The role of developmental genetic architecture in shaping evolutionary trends – DevEvolTrends

Mutation is the ultimate source of phenotypic variation in evolution. Random mutation, however, does not translate into isotropic phenotypic variation in all directions of phenotype space because development limits or biases the mutationally inducible phenotypic spectrum. Hence, this mutationally inducible phenotypic spectrum is fundamental in determining the potential phenotypic trajectories that can be explored by evolution. Whether and how such biases in the introduction of phenotypic variation may influence evolutionary trends – particular directions of evolutionary variation in the phenotypic space – remain extremely poorly understood. In the proposed project, we aim to generate comprehensive empirical insights into the nature and evolution of mutational variance of a developmental system.

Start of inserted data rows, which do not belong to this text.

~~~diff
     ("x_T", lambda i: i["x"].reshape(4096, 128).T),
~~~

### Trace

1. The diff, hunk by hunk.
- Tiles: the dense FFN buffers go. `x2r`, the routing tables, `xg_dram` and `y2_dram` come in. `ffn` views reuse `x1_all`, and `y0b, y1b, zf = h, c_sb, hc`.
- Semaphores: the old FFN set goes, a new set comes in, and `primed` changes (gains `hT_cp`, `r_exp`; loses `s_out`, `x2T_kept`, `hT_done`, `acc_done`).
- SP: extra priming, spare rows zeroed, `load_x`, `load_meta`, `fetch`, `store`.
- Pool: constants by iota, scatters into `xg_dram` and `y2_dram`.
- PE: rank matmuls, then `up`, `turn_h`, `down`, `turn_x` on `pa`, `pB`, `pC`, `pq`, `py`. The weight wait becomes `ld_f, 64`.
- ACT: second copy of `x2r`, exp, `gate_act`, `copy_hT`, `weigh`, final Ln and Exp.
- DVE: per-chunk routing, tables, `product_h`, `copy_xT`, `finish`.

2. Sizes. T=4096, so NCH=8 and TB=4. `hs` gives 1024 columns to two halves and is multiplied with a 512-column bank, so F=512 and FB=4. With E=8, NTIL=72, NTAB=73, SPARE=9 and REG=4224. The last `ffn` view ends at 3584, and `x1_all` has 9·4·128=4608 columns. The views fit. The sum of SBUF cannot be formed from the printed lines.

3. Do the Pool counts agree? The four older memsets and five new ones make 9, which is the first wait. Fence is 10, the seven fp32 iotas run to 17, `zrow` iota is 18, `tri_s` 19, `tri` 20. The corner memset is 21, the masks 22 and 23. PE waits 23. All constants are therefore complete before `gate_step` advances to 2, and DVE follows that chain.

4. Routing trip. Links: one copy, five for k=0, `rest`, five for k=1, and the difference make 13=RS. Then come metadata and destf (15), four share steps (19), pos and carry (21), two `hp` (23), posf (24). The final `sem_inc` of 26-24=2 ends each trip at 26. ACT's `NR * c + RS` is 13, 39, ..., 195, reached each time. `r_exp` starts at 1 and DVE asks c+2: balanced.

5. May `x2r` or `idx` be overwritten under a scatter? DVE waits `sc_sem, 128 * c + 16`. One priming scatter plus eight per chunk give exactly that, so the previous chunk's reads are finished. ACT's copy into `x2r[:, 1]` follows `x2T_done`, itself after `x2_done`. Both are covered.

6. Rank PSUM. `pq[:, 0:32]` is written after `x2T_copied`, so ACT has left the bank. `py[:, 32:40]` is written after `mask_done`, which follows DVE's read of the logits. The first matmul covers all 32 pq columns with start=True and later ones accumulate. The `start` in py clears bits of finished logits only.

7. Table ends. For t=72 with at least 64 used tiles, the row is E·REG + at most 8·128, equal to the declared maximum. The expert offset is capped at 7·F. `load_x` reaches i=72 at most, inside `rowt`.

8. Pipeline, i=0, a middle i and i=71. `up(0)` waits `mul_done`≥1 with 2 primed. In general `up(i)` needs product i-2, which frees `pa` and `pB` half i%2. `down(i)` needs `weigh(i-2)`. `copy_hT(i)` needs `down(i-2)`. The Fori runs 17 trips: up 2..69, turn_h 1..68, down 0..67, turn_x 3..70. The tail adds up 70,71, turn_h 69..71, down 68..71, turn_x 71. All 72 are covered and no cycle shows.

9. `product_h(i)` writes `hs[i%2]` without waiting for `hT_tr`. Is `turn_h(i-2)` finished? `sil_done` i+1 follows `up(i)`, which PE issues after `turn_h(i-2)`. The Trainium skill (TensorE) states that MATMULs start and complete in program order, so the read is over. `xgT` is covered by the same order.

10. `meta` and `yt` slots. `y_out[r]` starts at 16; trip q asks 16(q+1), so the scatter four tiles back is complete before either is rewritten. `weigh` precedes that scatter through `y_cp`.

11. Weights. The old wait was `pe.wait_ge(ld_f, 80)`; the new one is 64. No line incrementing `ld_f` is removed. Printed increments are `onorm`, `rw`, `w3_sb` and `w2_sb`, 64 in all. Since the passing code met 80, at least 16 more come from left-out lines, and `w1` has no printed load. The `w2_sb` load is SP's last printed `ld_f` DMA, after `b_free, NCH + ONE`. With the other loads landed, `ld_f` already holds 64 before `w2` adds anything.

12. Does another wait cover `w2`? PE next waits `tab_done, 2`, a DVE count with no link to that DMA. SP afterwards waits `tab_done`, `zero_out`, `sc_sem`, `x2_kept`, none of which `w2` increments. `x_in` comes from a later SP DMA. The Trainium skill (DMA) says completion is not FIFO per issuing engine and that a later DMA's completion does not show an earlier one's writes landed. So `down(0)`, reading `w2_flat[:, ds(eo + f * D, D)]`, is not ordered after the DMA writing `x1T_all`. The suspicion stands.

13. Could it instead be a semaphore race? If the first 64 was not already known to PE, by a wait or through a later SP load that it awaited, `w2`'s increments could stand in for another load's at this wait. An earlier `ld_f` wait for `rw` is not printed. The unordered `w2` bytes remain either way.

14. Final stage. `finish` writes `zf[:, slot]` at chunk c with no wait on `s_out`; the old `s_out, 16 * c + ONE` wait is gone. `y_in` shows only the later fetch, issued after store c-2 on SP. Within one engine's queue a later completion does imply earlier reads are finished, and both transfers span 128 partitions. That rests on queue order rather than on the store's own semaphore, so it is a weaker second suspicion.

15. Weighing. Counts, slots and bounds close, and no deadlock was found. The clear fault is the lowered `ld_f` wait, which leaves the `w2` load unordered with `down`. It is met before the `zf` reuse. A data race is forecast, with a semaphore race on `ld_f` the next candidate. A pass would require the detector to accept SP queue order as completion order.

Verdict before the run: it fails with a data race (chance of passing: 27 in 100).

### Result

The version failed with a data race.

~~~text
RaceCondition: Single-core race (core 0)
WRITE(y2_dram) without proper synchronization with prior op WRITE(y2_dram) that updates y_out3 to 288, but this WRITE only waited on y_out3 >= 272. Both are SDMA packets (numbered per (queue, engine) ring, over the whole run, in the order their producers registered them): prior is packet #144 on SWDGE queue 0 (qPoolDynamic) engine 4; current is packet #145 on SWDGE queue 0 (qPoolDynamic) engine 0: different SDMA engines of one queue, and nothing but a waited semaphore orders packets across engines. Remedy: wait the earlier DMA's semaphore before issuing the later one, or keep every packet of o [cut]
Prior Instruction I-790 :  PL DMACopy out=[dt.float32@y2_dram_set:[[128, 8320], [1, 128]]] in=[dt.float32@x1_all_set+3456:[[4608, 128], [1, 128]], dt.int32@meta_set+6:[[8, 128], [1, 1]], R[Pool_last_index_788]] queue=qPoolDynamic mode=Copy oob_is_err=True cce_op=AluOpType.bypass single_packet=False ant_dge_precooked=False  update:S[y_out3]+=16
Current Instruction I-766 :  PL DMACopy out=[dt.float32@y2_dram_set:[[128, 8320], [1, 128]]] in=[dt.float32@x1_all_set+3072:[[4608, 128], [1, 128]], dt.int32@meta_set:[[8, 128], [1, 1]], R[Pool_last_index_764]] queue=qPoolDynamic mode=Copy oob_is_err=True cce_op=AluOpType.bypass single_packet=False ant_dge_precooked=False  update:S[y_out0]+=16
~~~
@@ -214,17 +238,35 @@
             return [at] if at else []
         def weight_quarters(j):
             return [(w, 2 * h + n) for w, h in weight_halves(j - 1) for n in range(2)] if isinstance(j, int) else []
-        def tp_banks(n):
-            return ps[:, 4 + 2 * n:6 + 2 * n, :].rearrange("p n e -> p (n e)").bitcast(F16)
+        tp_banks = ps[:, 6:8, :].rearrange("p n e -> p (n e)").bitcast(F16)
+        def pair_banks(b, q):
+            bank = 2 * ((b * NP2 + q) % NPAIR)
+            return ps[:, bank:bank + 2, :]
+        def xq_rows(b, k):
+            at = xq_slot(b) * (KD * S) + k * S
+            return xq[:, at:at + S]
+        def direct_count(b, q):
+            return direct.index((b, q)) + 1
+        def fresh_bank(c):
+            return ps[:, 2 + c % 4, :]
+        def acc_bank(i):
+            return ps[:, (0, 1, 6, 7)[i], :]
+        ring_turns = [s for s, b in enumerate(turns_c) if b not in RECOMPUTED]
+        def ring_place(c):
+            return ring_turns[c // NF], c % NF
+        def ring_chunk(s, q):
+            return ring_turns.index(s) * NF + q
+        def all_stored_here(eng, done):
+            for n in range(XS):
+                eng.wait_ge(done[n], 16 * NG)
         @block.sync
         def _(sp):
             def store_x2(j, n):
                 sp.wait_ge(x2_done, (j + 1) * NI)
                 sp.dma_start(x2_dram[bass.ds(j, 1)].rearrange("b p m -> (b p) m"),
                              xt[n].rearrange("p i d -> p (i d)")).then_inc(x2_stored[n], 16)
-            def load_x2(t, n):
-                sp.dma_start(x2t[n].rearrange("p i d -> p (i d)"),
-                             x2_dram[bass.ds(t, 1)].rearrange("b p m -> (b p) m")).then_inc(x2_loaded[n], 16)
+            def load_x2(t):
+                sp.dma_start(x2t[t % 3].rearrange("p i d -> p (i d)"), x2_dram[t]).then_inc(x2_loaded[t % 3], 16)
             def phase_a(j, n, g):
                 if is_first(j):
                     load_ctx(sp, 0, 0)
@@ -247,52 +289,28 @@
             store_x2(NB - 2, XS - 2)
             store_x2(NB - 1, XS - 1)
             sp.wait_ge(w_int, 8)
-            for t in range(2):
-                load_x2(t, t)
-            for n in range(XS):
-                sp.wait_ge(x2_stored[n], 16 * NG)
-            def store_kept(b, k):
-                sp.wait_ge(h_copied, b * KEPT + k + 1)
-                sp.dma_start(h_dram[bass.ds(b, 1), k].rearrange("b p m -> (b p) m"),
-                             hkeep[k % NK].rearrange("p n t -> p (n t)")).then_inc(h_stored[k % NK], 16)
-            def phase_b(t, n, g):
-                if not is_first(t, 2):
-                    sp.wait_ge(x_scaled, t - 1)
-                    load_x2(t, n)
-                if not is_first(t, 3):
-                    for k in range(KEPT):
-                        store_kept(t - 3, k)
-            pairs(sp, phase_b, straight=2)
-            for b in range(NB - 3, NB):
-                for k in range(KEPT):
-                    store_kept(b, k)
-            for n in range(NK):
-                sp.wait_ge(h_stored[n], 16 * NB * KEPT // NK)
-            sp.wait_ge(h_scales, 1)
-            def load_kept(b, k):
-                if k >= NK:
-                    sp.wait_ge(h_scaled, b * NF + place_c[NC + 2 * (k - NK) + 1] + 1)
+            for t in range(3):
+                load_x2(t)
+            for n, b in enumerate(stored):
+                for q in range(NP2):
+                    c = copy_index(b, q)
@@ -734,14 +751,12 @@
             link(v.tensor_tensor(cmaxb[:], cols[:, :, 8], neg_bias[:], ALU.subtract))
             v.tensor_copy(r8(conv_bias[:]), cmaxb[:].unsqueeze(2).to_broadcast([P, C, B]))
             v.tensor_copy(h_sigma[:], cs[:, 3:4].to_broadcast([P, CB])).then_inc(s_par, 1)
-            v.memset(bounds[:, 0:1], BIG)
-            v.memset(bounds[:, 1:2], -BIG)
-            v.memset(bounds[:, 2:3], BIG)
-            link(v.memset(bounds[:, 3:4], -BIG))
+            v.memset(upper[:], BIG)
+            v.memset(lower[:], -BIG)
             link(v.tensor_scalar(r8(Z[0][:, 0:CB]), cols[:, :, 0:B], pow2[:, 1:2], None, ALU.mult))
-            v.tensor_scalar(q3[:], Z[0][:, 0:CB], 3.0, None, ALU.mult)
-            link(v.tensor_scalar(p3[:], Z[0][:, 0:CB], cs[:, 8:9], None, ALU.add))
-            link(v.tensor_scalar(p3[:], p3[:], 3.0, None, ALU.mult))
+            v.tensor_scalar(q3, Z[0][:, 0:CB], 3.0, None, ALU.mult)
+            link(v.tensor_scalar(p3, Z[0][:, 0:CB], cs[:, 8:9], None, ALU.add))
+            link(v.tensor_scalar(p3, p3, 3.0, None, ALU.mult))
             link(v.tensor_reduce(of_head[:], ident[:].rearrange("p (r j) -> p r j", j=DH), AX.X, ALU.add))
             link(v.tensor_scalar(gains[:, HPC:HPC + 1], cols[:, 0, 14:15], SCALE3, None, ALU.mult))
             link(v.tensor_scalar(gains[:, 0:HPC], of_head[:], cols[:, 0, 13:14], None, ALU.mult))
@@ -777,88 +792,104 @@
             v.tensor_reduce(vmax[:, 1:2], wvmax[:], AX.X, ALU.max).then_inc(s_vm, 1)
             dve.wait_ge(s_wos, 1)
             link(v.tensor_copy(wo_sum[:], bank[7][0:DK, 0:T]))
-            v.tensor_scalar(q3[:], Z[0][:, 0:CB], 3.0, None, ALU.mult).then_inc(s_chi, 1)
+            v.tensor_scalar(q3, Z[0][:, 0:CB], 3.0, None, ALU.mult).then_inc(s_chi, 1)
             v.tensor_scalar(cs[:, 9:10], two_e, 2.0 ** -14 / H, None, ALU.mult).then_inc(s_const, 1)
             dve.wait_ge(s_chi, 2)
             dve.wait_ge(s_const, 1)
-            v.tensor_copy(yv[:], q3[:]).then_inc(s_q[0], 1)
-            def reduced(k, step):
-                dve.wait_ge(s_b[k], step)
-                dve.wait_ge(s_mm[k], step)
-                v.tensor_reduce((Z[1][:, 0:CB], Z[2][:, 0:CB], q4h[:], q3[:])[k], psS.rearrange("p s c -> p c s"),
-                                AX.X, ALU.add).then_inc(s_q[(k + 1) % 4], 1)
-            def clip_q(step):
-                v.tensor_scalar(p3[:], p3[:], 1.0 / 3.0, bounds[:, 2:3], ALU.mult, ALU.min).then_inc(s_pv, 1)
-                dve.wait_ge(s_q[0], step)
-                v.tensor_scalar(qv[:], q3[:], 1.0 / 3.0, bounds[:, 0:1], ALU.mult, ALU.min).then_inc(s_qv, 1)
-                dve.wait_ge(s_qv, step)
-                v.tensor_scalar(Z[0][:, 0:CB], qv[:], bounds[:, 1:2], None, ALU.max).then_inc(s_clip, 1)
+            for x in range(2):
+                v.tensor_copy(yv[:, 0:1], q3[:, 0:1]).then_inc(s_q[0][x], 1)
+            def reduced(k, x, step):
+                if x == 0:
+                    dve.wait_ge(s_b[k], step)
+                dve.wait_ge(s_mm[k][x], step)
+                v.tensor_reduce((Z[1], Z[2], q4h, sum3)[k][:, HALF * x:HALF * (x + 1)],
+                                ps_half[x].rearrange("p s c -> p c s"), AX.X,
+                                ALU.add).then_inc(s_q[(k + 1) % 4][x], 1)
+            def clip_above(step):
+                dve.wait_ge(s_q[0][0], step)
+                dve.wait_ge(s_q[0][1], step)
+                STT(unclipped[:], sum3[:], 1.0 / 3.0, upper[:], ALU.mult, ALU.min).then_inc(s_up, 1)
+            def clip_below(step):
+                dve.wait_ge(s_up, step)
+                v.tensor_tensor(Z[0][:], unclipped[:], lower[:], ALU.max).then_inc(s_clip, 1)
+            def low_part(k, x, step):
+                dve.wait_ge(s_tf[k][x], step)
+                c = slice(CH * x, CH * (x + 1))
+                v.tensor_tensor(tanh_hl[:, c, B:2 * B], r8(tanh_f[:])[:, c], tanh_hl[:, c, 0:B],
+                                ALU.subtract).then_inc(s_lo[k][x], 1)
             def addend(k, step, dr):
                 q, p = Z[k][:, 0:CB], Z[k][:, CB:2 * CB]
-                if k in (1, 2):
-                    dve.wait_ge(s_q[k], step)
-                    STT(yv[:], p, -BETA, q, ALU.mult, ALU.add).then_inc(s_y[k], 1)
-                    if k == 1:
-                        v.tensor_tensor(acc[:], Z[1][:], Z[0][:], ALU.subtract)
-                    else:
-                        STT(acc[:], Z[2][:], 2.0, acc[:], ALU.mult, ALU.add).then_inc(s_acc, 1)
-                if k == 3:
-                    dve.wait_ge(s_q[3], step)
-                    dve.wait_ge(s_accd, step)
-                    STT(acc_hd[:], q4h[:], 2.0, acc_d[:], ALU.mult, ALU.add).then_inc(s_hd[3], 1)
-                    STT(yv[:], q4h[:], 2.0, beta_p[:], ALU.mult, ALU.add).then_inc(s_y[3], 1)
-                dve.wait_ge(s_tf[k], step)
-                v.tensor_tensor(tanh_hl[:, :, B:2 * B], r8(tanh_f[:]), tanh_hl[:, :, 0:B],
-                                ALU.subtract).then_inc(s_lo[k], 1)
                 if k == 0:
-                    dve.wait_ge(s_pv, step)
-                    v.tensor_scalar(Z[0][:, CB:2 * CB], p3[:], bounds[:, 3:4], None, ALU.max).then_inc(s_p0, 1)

Our main objectives will integrate the use of random mutation lines, quantitative genetics and developmental analyses to explore whether and how differential mutational sensitivity of specific cell fates adopted during development can explain their divergent evolutionary patterns within and between species. As a model system, we will study variation in the fates of six homologous cells that can be found across nematode taxa, the vulval precursor cells, termed P3.p to P8.p according to their antero-posterior position in the ventral epidermis of larvae. Importantly, the developmental fates of these six cells show distinct evolutionary patterns in two clades of nematodes: in the Caenorhabditis genus, the cell fate of P3.p varies the most across evolution; in contrast, the fates of P4.p and P8.p vary the most in the Oscheius genus. Therefore, the evolutionary trends in P(3-8).p fates differ between these two nematode genera. We previously showed that in two tested species of Caenorhabditis, the cell fate of P3.p was the most sensitive to random mutation, thus matching the observed evolutionary trend in the genus. Here we hypothesize that the differences in observed evolutionary trends between the Caenorhabditis and Oscheius genus are due in part to differential mutability at the phenotypic level (evolution of mutational variances) through the developmental genetic architecture, depending on species and genetic background.
Specifically, we propose (1) to quantify and compare the mutability of these six cell fates by building and phenotyping random mutation lines derived from wild isolates of both Caenorhabditis and Oscheius, (2) to connect these experimental data with patterns of intraspecific and interspecific variation in these traits using a large array of wild isolates in the two genera and studying the genetic architecture of natural variation within a species, and (3) to characterize the developmental genetic basis for this differential mutability by determining causal mutations in the mutation lines and then using them for reciprocal mutations of homologous genes and developmental measurements. Identification of the mutationally most sensitive features of the vulval developmental system will indicate axes of potential evolutionary variation. We will then be able to compare these results with actually observed evolutionary trends, allowing us to determine the relative roles of mutation versus selection in shaping evolutionary trends. The results will be among the first to causally connect mutability (mutational variance), developmental biology and evolutionary trends, while contrasting trends in two clades. Our experimental approach is unique as it integrates molecular, developmental and evolutionary genetic analysis at the single-cell level.